DIRECTIONS FOR THIS TASK:
Of all the lines below, output only those starting at the one with "ALU.mult).then_inc(y_gated, 1)" and ending at the one with "per = length // T", both ends included, exactly as written.

EXTRACTED MATERIAL:
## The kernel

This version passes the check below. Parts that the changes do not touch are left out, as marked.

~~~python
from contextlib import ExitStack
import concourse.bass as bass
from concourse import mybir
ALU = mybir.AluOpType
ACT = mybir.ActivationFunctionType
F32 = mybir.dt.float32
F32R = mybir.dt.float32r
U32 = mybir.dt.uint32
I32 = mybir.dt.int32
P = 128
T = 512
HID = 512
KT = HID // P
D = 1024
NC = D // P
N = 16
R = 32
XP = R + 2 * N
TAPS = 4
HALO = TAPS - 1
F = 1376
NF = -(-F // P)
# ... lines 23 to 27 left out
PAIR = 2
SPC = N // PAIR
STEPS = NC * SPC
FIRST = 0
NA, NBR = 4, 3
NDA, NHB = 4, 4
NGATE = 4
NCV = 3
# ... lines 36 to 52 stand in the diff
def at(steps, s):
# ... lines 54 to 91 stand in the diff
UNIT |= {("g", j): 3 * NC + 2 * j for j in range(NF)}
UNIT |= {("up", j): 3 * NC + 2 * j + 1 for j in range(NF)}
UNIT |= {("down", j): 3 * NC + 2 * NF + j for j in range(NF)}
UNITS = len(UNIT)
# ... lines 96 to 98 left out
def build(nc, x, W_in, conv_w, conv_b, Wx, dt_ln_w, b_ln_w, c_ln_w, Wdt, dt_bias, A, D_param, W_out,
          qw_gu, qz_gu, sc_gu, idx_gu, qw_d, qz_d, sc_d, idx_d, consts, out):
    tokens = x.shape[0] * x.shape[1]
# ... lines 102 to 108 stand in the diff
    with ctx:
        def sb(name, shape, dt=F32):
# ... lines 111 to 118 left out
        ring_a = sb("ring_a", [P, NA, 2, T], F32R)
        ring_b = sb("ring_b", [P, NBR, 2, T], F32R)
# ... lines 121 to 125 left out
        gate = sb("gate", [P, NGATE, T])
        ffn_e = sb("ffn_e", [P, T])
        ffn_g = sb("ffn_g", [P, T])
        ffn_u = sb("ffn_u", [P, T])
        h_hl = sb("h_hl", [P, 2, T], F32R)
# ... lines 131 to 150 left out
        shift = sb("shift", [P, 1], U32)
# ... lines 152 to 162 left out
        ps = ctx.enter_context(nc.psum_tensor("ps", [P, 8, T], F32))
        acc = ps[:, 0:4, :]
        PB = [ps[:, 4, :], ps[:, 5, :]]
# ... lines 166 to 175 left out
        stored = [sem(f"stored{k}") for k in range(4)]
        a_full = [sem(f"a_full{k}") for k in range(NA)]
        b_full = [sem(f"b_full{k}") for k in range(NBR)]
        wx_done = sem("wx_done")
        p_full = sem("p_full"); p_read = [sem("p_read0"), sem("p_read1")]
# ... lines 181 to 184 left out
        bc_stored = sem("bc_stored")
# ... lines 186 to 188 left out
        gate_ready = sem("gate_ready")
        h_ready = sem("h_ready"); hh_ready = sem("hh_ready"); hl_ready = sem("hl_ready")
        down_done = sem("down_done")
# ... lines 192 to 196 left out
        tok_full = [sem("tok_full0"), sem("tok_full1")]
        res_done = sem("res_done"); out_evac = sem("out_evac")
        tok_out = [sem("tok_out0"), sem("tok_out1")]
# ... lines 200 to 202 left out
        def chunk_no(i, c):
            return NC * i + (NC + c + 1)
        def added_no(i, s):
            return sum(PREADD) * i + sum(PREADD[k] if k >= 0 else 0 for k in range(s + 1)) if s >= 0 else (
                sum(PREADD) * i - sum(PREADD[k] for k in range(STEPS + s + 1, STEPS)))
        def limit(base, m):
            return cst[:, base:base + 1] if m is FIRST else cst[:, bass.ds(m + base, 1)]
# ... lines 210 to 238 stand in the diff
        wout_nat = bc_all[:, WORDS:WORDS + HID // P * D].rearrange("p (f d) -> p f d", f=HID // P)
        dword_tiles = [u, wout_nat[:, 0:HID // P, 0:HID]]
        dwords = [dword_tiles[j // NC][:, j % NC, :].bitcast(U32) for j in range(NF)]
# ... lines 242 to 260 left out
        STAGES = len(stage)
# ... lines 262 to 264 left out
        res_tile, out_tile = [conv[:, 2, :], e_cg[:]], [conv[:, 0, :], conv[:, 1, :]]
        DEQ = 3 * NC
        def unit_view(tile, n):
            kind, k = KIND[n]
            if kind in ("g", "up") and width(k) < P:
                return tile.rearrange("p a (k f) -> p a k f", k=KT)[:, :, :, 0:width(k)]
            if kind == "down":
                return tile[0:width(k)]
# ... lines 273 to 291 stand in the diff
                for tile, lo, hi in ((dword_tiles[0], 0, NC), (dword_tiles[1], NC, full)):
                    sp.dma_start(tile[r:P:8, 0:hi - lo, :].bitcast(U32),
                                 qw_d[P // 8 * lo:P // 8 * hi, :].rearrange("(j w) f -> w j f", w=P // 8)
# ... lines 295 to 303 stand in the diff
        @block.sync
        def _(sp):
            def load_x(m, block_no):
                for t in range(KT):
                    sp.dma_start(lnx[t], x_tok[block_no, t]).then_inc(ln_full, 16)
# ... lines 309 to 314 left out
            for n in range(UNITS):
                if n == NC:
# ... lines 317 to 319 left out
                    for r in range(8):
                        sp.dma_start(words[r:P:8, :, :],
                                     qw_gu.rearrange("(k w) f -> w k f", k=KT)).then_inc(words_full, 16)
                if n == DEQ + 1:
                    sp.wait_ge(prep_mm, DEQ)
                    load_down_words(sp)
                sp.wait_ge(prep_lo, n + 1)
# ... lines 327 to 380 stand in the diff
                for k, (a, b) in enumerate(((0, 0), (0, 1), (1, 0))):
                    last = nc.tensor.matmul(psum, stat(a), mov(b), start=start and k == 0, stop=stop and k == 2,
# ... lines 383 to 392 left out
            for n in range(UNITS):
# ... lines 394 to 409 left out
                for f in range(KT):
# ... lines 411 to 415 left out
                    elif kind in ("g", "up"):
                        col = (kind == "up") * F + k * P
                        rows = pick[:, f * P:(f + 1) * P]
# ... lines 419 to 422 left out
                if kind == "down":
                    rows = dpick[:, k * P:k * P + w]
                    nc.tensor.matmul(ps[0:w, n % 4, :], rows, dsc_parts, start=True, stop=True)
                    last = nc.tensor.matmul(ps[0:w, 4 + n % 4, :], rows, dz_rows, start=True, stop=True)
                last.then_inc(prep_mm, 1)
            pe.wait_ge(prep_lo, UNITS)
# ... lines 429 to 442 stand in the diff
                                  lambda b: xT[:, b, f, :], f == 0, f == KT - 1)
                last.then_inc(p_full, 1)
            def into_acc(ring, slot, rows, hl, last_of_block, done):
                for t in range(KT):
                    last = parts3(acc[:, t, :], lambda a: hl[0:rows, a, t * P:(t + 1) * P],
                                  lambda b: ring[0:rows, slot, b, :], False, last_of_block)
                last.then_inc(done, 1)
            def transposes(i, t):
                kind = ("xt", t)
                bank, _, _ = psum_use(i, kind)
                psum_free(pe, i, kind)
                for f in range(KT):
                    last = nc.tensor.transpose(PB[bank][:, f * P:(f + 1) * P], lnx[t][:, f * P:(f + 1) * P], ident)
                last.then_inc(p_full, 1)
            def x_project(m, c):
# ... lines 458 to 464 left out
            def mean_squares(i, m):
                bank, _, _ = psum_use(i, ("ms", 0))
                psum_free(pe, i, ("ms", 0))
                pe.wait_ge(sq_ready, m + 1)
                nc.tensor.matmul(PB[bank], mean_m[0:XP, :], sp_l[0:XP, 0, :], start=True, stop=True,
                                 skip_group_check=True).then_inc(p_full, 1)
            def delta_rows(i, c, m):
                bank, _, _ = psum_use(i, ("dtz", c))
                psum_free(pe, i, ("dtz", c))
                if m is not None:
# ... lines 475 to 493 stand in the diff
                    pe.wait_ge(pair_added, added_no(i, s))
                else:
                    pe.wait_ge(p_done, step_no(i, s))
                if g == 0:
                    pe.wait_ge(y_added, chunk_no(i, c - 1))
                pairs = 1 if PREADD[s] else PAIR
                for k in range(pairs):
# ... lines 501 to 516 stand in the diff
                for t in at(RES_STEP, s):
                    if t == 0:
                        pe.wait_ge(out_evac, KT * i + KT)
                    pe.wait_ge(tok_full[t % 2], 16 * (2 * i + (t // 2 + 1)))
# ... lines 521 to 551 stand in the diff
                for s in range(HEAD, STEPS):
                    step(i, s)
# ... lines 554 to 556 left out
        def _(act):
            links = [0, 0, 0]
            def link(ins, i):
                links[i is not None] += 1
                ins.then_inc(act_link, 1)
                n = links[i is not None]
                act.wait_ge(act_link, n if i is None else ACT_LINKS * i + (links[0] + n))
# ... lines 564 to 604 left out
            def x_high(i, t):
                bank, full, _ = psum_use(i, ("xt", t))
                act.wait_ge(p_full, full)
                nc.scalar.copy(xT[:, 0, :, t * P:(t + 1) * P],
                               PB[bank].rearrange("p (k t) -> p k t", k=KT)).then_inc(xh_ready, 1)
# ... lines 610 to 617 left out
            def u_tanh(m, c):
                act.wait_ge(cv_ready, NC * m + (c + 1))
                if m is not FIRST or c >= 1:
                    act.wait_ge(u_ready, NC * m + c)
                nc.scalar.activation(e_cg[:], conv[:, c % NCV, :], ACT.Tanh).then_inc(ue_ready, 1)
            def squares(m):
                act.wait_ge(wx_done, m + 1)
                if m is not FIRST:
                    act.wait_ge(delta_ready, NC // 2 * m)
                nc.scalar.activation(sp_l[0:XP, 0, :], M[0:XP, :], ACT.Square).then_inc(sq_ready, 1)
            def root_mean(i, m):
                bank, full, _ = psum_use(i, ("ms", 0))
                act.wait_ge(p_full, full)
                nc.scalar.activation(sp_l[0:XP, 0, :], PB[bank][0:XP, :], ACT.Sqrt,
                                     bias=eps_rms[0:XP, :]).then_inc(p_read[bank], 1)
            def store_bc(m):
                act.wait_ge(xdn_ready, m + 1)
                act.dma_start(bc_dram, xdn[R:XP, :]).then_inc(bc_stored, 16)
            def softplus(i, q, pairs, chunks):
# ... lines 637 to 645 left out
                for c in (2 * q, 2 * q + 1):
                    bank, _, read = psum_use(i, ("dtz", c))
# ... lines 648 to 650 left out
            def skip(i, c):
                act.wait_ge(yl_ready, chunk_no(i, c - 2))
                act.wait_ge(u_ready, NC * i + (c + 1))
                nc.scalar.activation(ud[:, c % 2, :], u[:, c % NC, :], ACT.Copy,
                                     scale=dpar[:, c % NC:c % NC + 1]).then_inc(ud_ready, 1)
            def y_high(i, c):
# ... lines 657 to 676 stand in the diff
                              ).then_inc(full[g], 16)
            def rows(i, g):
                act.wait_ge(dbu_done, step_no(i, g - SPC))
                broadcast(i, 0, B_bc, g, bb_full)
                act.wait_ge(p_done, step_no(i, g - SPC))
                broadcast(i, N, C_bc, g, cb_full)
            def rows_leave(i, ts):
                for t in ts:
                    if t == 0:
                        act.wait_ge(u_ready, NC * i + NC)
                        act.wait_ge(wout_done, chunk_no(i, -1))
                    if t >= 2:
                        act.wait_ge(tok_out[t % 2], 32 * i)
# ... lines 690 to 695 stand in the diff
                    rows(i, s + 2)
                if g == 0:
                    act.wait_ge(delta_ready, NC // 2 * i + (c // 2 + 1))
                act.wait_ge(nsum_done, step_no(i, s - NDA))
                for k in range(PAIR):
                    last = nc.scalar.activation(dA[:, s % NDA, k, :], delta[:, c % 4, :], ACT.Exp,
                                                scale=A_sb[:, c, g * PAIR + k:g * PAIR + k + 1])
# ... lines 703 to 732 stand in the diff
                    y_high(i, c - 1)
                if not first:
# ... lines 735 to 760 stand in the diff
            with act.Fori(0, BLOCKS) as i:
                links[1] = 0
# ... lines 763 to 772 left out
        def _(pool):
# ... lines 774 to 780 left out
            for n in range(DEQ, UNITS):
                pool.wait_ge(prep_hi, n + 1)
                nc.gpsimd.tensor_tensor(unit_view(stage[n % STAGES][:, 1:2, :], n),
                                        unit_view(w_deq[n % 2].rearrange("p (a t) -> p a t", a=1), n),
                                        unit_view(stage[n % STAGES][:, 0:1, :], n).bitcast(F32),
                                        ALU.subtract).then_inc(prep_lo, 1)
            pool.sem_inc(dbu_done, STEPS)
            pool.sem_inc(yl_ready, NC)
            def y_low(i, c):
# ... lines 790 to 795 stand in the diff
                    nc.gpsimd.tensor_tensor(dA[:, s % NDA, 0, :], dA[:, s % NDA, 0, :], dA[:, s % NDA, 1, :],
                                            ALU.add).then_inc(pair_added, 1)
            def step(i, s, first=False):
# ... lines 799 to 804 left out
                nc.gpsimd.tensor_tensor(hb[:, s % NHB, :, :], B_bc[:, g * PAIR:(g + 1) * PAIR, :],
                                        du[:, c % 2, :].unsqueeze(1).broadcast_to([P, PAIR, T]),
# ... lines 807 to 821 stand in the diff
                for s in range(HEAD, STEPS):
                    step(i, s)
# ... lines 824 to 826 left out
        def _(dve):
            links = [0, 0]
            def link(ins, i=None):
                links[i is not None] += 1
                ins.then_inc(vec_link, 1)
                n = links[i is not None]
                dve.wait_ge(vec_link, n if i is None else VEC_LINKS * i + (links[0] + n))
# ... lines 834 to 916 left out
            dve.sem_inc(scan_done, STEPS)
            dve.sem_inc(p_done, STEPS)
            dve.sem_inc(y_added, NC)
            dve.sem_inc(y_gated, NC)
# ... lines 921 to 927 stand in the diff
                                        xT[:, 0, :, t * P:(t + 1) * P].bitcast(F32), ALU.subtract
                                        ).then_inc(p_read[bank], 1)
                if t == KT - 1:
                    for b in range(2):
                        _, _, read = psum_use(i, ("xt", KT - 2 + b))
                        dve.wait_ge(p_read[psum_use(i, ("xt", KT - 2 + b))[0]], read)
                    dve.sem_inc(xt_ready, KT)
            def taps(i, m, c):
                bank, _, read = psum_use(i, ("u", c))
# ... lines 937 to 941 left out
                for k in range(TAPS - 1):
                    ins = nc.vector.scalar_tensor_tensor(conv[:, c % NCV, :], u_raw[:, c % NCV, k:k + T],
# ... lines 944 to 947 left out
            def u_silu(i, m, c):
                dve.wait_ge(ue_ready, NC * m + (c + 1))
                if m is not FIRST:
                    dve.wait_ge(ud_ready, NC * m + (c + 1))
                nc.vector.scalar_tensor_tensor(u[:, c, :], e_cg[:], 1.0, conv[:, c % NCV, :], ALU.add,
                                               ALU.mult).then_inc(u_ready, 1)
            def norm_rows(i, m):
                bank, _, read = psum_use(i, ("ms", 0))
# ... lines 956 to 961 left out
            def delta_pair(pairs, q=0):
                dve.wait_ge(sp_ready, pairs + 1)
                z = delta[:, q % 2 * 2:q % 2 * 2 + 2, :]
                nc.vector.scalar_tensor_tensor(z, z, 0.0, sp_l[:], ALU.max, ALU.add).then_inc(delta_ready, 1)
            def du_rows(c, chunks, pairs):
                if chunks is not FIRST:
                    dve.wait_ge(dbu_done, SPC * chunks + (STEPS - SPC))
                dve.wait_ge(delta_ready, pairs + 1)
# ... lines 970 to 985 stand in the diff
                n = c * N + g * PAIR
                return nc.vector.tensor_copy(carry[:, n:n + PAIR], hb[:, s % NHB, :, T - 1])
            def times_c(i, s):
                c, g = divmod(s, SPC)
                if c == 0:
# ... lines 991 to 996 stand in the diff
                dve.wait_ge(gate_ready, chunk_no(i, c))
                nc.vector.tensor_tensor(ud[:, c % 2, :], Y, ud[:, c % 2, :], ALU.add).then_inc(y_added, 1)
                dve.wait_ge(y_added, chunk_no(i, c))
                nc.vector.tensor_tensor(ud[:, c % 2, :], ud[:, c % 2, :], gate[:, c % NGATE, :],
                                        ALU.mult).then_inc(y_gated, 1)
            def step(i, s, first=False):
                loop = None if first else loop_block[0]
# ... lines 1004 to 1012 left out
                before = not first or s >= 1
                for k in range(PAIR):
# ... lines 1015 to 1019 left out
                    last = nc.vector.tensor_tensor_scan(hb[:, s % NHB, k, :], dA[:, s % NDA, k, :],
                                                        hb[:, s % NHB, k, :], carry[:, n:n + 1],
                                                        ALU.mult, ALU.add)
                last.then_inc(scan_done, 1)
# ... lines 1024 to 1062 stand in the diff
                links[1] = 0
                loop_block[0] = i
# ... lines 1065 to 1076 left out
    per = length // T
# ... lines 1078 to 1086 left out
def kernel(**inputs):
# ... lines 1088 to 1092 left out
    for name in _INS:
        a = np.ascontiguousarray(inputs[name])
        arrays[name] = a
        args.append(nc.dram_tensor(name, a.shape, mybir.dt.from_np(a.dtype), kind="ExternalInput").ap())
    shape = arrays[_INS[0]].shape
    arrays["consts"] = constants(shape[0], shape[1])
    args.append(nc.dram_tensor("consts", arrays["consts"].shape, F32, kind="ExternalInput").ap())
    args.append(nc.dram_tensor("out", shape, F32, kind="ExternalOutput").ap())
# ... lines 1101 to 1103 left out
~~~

OUTPUT BELOW:
                                        ALU.mult).then_inc(y_gated, 1)
            def step(i, s, first=False):
                loop = None if first else loop_block[0]
# ... lines 1004 to 1012 left out
                before = not first or s >= 1
                for k in range(PAIR):
# ... lines 1015 to 1019 left out
                    last = nc.vector.tensor_tensor_scan(hb[:, s % NHB, k, :], dA[:, s % NDA, k, :],
                                                        hb[:, s % NHB, k, :], carry[:, n:n + 1],
                                                        ALU.mult, ALU.add)
                last.then_inc(scan_done, 1)
# ... lines 1024 to 1062 stand in the diff
                links[1] = 0
                loop_block[0] = i
# ... lines 1065 to 1076 left out
    per = length // T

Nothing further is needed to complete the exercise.